The acting is mostly standard fare, though Michelle Rodriguez does some decent work with some pretty terrible dialogue.  Jovovich also shines when she’s too busy kicking zombie ass to deal with a lackluster script, bringing a real presence to the action through the form of an icy glare and well-executed martial arts.  Unfortunately, the action doesn’t have much variety beyond running and shooting zombies in the face, and whenever it does it’s ruined by inept filmmaking.  Take a scene in which Alice encounters a pack of infected dogs, for example.  Jovovich does  a fine job simultaneously portraying both the character’s aggression and sense of confusion about how she’s capable of such acrobatic feats, and the scene flows at a brisk and intense pace as she kicks and shoots her way through canine attackers.  But then, just as she’s defeated the last one, a heavy metal guitar riff plays for a few seconds before abruptly disappearing.  It’s like Anderson felt the need to provide an audio cue, as if to confirm, “Yeah, that was awesome!”  We know it was awesome.  We saw it.  No need to rub it in.  With that single decision, I went from feeling like I was watching a movie to feeling like I was watching a television commercial – it’s practically begging me to like it.

Indeed, that’s what a great deal of the film feels like: an insecure kid who will do anything to be popular.  A flashback structure.  Random bouts of slow-motion action.  A double cross.  These aren’t innovative story and stylistic choices.  They’re formulaic and stale trends, the “what’s hot” of an ADD generation.  While these things have all been used effectively in other films, here they’re so poorly executed that the film becomes more and more of a chore to watch as it goes on.  I don’t care whether or not the characters die because I don’t know anything about them.  I don’t care about the action scenes because I’ve seen this type of thing before, and done better.
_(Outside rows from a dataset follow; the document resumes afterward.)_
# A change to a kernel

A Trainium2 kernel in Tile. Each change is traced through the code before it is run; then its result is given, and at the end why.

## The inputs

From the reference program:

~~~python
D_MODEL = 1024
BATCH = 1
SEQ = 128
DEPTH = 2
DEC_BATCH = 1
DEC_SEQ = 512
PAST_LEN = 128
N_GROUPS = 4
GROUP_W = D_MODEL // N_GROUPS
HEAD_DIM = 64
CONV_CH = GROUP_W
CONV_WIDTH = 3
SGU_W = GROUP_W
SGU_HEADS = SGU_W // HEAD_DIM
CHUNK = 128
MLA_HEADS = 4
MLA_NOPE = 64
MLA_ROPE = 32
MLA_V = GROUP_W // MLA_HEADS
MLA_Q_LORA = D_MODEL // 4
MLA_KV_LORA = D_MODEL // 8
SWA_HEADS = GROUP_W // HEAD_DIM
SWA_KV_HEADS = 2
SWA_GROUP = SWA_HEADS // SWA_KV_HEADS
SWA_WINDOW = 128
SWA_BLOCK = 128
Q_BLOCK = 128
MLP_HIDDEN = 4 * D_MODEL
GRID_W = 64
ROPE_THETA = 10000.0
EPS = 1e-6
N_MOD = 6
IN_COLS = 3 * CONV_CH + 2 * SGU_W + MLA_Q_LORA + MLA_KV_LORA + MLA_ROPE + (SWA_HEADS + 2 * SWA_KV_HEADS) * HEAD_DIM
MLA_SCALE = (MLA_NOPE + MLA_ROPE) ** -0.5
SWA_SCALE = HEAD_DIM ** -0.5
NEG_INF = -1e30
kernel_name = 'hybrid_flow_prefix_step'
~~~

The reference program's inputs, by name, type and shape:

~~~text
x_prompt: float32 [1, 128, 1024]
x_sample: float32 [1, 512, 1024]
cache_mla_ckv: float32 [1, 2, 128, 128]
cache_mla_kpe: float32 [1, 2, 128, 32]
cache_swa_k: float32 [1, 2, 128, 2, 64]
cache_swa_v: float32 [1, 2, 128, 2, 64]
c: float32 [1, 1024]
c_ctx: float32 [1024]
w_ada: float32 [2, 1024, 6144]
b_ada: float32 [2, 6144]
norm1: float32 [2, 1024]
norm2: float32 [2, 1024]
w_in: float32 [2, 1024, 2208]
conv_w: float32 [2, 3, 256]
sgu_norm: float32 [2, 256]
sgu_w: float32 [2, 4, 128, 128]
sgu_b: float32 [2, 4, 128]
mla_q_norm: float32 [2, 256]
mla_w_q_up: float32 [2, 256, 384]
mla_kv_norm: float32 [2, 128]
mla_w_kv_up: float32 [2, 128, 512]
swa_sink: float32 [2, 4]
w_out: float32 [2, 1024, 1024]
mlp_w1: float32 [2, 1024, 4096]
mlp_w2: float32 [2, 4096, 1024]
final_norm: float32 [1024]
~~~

That isn’t to say everything about Resident Evil is a failure.  What makes things even more frustrating is that there actually is a lot of potential.  The few snippets of character information we get are interesting enough to inspire decent developments.  The corporate structure of Umbrella and Alice’s involvement with them could make for a more interesting protagonist, were we given further details.  The opening and closing scenes are well put-together and even made me excited to see what happens next.  But the first act of the film is so desperate to be mysterious and kinetic that it fails to give the audience anything with which it can emotionally connect.  If we want Alice and the team to live, it’s only out of respect for human life, not because we actually like them. 
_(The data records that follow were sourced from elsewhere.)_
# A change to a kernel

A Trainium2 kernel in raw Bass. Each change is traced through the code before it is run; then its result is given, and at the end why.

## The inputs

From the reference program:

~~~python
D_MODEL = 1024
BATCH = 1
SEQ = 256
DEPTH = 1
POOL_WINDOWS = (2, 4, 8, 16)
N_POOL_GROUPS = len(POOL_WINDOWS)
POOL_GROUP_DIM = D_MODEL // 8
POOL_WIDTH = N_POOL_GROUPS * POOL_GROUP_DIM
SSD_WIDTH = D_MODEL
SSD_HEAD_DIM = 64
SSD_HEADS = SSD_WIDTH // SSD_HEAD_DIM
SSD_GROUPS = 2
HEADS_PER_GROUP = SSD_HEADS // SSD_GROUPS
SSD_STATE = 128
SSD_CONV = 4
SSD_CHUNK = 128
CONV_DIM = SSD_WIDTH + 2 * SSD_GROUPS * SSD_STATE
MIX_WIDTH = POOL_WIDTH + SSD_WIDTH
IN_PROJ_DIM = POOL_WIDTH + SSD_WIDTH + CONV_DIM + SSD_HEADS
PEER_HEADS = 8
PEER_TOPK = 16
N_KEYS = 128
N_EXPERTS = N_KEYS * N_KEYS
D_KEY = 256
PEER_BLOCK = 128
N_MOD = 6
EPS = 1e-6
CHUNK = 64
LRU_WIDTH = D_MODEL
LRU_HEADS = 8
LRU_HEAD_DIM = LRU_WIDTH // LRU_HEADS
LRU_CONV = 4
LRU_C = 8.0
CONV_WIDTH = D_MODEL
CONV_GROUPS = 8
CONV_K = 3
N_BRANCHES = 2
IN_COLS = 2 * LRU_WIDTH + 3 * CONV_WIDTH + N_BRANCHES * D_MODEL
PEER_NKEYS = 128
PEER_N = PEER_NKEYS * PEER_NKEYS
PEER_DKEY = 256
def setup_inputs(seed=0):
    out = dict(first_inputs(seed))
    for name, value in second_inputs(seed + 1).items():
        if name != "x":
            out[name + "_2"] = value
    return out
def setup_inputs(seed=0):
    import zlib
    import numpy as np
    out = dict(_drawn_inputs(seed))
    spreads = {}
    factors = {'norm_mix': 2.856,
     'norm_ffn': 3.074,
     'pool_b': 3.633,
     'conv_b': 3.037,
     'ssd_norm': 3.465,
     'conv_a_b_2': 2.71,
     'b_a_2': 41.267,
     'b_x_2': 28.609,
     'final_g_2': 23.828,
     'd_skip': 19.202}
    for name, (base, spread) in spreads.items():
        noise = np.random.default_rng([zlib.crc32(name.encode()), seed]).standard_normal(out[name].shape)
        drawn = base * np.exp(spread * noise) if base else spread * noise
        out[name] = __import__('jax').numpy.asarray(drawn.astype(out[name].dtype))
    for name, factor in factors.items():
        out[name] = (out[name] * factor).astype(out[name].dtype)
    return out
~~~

Ultimately, Resident Evil is a so-so film that could have been a legitimately good genre flick with better writing and more innovative direction.  There are seeds of a good mythology present, they just aren’t allowed to bloom.  By focusing so much on the action scenes, Anderson forgot that part of what makes the games so effective is their use of mood and atmosphere.  It’s okay to pause and let the audience catch their breath, get to know more about the characters and just feel creepy between waves of zombies.  Sometimes silence is scarier than gunfire, and the more terrifying enemy is the person sitting a few feet away.